A etiqueta ‘made in Brazil’ que incomoda a pele
O famoso jeitinho brasileiro de se resolver a vida nos consome
Eduardo Olimpio|Do R7
Dia 02 de janeiro de 2020 e um título de reportagem deste portal: “Motorista pinta meio-fio de branco após estacionar em local proibido”. Poderia ser, tranquilamente, mais um entre outros tantos enunciados jornalísticos com o mesmo enredo que nos leva ao Brasil mais arcaico que se tem notícia.
O país do tal ‘jeitinho’ pra tudo, cujo adjetivo ‘brasileiro’ se uniu de tal forma como se tivessem nascidos juntos e misturados (não teria sido assim mesmo desde o Brasil Colônia, pelo menos...?), tem um vasto repertório literário e histórico que dá conta de trazer à luz incontáveis situações nas quais pessoas, geralmente descritas como ‘de bem’ - mas com algum pequeníssimo desvio de caráter, afinal, que não o tem, não é mesmo...!? – acabaram resolvendo seus míseros problemas por um caminho menos burocrático/ortodoxo/legalista, leia como quiser.

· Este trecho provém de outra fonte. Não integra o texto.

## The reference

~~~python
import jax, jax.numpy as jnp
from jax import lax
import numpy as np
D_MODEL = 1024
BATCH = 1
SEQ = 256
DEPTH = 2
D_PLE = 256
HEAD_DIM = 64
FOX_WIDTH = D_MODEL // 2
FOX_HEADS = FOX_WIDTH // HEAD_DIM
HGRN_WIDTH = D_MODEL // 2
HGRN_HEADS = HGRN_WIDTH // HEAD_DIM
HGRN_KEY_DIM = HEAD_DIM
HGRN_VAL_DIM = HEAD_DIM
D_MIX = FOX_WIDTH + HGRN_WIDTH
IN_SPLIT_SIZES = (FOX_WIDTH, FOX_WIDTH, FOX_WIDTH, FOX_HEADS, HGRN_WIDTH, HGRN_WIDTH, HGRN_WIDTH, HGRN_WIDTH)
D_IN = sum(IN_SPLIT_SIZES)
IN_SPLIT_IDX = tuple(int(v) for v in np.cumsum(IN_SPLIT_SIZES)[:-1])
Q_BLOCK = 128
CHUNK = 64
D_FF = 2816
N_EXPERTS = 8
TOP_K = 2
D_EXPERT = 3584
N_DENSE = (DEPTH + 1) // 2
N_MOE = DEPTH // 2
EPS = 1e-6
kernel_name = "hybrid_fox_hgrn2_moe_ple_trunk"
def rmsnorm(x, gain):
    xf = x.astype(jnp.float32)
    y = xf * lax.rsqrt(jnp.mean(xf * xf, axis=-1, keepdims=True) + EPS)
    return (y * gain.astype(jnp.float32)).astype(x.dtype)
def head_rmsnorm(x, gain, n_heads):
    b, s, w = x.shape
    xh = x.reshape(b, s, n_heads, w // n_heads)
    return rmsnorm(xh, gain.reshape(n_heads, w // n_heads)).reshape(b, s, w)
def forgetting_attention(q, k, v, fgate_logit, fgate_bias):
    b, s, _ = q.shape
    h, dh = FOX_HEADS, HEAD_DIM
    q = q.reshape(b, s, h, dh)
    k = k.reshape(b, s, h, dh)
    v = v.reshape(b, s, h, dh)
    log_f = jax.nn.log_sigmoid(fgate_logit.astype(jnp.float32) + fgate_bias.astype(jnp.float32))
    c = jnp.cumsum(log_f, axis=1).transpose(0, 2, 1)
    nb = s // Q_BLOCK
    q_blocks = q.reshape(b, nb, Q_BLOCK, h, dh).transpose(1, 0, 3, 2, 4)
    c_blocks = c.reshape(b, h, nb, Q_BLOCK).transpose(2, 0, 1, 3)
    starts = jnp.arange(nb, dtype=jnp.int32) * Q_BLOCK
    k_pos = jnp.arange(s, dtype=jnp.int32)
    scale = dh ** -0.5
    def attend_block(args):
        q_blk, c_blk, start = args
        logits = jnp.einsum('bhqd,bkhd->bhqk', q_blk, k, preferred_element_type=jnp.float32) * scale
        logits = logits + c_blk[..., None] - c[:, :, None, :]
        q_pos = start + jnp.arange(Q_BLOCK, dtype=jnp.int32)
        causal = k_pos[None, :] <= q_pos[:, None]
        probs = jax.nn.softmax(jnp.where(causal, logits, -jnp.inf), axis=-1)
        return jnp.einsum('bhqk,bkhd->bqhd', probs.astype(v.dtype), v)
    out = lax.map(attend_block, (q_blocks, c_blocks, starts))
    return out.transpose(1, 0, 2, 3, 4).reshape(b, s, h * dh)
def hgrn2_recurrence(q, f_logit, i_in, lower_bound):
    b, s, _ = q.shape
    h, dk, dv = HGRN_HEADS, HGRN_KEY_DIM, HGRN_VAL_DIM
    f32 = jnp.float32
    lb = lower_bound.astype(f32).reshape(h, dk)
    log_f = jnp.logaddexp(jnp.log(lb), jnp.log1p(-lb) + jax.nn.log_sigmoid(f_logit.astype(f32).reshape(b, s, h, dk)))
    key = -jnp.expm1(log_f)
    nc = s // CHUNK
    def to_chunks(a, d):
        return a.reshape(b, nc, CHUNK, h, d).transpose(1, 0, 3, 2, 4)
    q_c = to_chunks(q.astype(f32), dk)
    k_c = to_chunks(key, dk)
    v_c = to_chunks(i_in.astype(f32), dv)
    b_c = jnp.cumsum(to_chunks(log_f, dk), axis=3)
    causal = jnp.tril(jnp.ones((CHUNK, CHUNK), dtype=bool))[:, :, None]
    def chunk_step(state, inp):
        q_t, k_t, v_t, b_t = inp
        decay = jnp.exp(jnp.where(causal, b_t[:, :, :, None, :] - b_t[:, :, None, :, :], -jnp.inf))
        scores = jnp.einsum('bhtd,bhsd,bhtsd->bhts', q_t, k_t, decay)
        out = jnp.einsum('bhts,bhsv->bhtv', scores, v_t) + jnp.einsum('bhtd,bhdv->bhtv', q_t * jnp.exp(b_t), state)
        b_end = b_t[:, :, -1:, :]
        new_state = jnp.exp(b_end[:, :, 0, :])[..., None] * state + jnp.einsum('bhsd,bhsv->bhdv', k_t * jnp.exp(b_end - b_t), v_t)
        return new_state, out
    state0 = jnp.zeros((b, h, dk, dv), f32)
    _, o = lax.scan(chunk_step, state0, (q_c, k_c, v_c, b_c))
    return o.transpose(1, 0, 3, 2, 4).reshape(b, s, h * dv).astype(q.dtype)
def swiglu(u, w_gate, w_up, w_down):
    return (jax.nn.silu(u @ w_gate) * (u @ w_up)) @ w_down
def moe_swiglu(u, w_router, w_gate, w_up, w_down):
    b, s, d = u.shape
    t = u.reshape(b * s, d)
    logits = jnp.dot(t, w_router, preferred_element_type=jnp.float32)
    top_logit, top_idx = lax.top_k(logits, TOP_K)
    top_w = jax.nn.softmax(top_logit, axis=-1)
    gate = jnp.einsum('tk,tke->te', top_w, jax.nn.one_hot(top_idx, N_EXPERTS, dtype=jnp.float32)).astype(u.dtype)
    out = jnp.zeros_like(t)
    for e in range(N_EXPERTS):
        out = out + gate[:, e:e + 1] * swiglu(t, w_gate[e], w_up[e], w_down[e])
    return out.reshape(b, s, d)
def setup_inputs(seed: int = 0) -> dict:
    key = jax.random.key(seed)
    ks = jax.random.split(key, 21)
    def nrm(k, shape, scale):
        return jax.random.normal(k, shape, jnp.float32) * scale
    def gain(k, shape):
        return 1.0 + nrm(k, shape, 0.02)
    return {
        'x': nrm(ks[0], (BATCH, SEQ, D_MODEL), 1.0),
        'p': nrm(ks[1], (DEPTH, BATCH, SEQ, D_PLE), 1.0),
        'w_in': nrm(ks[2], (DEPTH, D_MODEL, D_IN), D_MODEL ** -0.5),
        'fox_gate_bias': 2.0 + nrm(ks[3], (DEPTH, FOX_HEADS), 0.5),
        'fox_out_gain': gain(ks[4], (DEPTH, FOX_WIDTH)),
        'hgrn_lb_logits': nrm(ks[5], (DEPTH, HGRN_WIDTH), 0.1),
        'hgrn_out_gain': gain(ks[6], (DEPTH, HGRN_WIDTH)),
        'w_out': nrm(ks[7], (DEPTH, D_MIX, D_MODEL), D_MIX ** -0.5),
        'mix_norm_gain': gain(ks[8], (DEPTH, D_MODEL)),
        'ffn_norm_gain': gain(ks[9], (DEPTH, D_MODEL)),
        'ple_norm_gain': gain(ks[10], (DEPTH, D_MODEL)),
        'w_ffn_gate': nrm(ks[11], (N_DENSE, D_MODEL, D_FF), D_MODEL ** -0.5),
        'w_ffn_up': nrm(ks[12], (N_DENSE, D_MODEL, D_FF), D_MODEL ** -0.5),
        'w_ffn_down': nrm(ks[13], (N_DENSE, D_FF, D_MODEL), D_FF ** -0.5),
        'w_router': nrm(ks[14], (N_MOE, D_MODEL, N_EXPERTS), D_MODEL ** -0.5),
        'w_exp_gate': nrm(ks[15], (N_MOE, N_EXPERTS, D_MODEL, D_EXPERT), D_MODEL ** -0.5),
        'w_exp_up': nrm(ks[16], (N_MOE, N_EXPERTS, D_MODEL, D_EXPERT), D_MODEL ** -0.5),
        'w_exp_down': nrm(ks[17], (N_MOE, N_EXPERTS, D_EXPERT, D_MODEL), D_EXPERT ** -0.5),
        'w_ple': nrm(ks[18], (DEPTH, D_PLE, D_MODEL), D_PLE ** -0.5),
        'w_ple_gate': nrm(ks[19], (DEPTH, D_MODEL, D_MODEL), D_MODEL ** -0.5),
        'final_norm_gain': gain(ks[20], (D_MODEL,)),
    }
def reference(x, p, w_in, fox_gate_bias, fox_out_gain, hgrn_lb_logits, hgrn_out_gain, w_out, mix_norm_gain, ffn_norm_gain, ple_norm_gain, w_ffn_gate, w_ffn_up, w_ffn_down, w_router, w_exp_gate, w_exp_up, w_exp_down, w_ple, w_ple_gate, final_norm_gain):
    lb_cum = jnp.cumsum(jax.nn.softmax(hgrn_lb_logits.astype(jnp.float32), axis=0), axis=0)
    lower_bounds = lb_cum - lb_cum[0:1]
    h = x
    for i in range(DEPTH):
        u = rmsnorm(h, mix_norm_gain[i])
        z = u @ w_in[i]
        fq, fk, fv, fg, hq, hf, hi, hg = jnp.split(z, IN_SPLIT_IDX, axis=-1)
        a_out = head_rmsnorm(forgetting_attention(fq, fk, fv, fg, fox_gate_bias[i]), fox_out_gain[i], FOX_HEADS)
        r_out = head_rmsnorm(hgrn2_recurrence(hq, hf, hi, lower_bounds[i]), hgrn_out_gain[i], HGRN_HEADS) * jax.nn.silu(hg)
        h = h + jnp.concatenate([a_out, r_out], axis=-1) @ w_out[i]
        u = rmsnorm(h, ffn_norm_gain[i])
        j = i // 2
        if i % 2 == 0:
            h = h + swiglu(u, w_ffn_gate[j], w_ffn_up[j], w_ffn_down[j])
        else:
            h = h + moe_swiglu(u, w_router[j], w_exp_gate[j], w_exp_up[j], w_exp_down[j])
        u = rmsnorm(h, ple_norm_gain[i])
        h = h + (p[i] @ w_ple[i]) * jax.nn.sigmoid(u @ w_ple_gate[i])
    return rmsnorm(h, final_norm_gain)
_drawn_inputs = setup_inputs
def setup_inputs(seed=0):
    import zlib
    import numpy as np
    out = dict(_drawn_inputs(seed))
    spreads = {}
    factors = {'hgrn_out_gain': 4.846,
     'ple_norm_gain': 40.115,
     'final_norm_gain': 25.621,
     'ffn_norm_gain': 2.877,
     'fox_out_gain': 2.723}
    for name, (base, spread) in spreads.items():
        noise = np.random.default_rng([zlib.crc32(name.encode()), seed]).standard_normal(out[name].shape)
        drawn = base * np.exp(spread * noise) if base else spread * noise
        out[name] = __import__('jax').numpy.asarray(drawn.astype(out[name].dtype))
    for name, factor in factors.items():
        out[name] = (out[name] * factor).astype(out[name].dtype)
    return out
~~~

É sempre pedagógico lembrarmos de personagens do mundo real e da ficção - muitos destes inspirados em seres de carne e osso -, não necessariamente de seus nomes, mas de suas errantes maneiras de lidar com os embaraços cotidianos. Saber o que se faz de improviso para resolver uma situação sem que ferramentas adequadas estejam disponíveis é uma coisa bem diferente de, tendo os meios para solucionar determinada ocorrência, escolher o caminho aparentemente mais rápido, fácil, barato e invariavelmente mais danoso.

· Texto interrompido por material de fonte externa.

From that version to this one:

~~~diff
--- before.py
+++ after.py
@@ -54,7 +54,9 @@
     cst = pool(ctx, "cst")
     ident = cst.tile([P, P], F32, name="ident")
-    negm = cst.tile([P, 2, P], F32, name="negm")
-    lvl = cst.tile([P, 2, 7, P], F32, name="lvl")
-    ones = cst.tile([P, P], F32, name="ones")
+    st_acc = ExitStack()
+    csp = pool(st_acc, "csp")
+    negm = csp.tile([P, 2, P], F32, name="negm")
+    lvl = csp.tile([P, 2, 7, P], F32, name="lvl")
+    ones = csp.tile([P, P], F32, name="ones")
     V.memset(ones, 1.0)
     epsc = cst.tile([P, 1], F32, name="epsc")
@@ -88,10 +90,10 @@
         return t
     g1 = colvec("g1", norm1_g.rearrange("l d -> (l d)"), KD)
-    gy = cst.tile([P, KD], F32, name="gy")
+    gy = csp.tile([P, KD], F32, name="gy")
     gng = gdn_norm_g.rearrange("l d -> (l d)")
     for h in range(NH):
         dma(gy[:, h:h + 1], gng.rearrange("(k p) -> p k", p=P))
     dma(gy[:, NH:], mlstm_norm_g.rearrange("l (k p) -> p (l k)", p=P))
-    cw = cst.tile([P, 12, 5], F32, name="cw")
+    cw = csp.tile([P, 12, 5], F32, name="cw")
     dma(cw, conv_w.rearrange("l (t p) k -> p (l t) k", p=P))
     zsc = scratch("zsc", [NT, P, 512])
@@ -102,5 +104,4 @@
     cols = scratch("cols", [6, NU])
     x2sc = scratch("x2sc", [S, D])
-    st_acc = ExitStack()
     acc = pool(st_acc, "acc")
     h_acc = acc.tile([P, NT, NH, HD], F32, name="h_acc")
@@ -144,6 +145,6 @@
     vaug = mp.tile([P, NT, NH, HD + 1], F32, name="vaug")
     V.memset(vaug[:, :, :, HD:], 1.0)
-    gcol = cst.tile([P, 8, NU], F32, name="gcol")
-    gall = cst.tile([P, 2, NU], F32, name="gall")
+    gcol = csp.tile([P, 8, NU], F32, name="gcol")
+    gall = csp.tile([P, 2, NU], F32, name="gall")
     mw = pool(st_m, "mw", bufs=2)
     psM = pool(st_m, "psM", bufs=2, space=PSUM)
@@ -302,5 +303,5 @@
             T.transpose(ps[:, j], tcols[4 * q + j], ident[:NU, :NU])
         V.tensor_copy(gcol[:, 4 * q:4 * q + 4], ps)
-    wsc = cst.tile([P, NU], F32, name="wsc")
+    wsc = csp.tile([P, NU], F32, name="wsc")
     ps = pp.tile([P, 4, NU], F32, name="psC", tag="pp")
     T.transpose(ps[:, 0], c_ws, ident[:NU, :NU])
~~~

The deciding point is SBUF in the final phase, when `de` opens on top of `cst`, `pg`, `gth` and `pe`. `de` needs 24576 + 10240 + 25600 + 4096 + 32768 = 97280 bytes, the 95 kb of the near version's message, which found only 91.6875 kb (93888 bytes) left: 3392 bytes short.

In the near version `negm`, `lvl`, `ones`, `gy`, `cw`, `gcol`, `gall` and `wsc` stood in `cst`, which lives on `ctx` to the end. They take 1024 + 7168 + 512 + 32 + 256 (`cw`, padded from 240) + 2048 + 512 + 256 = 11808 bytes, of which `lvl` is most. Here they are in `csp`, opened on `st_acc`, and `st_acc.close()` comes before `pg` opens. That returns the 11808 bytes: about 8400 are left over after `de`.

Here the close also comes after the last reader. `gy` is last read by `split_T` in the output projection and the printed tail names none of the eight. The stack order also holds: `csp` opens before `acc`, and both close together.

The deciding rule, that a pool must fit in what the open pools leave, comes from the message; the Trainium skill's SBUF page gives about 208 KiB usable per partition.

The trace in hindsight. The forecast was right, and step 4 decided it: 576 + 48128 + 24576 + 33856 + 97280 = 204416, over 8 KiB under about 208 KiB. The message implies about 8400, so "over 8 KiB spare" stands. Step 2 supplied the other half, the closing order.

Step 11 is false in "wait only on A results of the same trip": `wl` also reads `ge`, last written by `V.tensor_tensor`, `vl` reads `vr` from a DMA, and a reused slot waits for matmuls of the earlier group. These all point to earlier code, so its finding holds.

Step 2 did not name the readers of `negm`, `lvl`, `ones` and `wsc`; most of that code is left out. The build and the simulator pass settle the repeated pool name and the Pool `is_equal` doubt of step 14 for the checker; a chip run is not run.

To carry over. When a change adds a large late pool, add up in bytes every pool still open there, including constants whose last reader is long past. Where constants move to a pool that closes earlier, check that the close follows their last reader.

É óbvia a constatação seguinte: o Brasil passa por transformações nas mais variadas áreas de sua vivência como nação, com a sociedade, a política, a economia e a educação, entre outras, em contínuas idas e vindas, avanços e retrocessos. No entanto o que parece ser uma forma imutável de se ver e analisar o país e o brasileiro por analistas internos e estrangeiros é a maneira como nós, estes mesmos brasileiros, fazemos para ‘dar um jeito’ em inúmeras situações que julgamos, coletiva ou individualmente, como sendo contra nós, nossa existência, opção ou mesmo nossa noção de bom senso. Além disso, se formos olhar como fazemos para burlar ‘o sistema’, a conclusão mais clássica é que assim agimos porque ele é duro, precário e injusto, e por isso acabamos por legitimar a criatividade quase sempre criminosa, por menor que seja, para enfrentá-lo. Em outras palavras, não dá para discordar muito do que pensam da gente.

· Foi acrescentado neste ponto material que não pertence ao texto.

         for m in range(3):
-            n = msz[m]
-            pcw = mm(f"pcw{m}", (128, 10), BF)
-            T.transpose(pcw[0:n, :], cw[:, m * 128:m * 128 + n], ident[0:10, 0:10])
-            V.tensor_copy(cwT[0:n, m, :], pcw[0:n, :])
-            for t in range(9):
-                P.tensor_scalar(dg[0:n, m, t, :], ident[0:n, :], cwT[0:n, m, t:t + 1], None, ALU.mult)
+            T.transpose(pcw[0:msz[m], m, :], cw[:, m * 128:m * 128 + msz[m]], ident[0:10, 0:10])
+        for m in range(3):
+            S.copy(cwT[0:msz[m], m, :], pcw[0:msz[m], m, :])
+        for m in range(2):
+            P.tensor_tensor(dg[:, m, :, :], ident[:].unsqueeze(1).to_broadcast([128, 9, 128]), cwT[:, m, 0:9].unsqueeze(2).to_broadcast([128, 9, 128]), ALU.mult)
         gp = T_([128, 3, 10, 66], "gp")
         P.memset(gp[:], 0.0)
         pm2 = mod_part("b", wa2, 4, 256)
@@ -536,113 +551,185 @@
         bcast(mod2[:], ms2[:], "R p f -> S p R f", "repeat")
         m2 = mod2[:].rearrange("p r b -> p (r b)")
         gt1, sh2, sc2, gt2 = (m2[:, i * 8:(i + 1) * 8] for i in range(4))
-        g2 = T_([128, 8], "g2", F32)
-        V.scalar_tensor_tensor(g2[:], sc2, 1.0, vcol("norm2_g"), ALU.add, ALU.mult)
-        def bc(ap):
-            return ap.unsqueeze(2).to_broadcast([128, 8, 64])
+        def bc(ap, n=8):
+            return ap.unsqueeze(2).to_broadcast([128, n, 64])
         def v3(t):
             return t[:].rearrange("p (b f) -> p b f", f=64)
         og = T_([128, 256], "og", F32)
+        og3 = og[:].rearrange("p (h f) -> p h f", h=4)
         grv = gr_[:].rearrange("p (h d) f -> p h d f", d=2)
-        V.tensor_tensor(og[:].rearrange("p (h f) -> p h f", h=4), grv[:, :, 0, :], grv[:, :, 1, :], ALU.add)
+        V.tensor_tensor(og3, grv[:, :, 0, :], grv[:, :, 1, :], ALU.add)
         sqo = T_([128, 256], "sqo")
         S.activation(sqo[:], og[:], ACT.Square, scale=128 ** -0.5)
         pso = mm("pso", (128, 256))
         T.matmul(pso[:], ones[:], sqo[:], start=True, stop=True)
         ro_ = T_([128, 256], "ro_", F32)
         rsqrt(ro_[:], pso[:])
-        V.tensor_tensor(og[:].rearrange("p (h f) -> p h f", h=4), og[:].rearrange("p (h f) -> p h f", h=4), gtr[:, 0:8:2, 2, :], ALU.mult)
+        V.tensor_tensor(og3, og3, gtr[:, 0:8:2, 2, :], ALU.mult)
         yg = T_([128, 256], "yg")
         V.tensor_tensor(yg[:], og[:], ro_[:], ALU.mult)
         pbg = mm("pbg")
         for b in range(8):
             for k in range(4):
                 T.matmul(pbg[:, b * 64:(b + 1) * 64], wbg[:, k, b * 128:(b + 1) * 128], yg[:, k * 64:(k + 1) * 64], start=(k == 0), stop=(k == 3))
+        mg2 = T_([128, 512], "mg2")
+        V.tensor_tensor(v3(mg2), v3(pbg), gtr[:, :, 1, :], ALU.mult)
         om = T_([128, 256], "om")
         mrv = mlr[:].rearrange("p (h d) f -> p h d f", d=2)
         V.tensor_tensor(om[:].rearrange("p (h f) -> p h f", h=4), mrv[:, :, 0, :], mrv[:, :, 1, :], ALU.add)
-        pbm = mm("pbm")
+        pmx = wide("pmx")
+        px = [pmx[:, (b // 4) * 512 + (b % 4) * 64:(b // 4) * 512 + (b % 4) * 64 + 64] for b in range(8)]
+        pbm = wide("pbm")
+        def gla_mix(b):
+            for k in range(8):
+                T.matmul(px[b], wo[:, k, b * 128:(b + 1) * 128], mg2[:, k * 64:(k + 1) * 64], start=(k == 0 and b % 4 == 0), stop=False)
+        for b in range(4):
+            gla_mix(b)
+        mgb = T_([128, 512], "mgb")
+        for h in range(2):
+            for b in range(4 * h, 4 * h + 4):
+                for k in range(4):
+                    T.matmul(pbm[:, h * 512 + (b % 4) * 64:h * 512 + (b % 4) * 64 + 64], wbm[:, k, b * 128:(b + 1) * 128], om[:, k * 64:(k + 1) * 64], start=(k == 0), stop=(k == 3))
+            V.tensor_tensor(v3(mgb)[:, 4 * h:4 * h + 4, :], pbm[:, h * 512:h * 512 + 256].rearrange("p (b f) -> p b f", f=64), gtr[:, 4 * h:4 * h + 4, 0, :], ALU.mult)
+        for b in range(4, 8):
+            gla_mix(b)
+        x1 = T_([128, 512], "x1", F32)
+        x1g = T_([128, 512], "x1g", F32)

Não preciso, francamente, ilustrar com ‘causos’ aqui neste espaço o tamanho da coisa. Mas, para não ser acusado de dizer sem exemplificar – como se já não bastasse somente o título que mencionei sem que se necessite ler tudo para saber do ato do dito cidadão –, basta fazermos um exercício simples de rememoração individual para pinçarmos de nossos currículos um ou outro ato desabonador, algo feito pra que alguma vantagem levássemos num pequeníssimo instante no tempo a fim de ‘nos darmos bem sem prejudicar a quem’.
Paralelo a isso, há uma espécie de hipocrisia coletiva que nos ronda...aliás, duas, que formam uma explosiva dupla que detona tentativas de ver a coisa funcionar como deve. Na política, ‘exigimos’ mais serviços públicos de qualidade e fingimos sonhar com um país melhor, mais eficiente, menos corrupto e feito de operadores comprometidos moralmente com a coisa pública. Na espiritualidade (incluo a moral individual e a ética coletiva), clamamos pela purificação das almas e cérebros. E o que vemos a qualquer direção que apontemos nossos sensores é o brasileiro dando seu ‘jeitinho’ nas coisas para se sair bem diante do obstáculo que, de alguma forma, o faz sentir-se injustiçado de um lado e esperto do outro quando o contorna ou esconde, sem enfrentá-lo como deveria.
Não queria concluir a reflexão pensando que estamos determinados a ser, eternamente, o infeliz Pedro Malasartes.